Шрифт:
Интервал:
Закладка:
— Я думаю, что Виктор и вправду в тебя влюбился.
— Словно брошенный камень в гладь живого ручья-а-а-а-а, расползаясь кругами, растревожив себя-а-а-а!
— Сто-о-о-о-оп!
Джамаль рассмеялся. Мне было не до смеха.
— Я ценю твою заботу, но не надо жалости.
Он ответил серьёзным тоном:
— Я говорю правду. Похоже, только он один этого не понимает. Ну и ты ещё, конечно. Отличная из вас парочка.
— Перестань, пожалуйста, — сердито отрезала я, отсекая возражения.
— Но…
— Джамаль, перестань! Хочешь, покажу тебе его сообщение?
Резким движением руки я сунула телефон ему поднос.
— У него есть Адель, он так не может.
— Но хочет.
— Да в задницу его хотелку!
Наши лица оказались в двух сантиметрах друг от друга — мы походили на двух готовых вот-вот броситься в драку котов.
Джамаль отпрянул, уселся, держа спину ровно, и вздохнул:
— Он сказал мне, что сделал большую глупость, но никак не мог устоять.

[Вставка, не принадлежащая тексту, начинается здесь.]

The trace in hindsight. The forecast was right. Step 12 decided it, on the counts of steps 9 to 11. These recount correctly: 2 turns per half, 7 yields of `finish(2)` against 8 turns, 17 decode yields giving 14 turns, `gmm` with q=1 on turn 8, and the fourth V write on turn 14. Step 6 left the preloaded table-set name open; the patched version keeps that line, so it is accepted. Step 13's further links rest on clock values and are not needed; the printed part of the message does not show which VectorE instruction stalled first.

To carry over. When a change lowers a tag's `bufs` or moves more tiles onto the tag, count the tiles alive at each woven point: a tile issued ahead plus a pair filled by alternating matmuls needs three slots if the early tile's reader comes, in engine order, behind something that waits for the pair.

— Я в курсе, спасибо, если помнишь, я тоже там была.
— Но он не смог устоять, потому что ему очень хотелось, Дебо!
— И что? Если ему захочется мороженого, он стащит из магазина эскимо и свалит, не заплатив?
Джамаль скорчил рожу и поджал губы.
— Не вижу связи.
— А связь тут в том, что всё это слишком просто! Мне плевать на его «хочется». Плевать на его поцелуй. Я хочу быть с ним!
Прижав ладони к лицу, я бешено тёрла щёки и закатывала глаза.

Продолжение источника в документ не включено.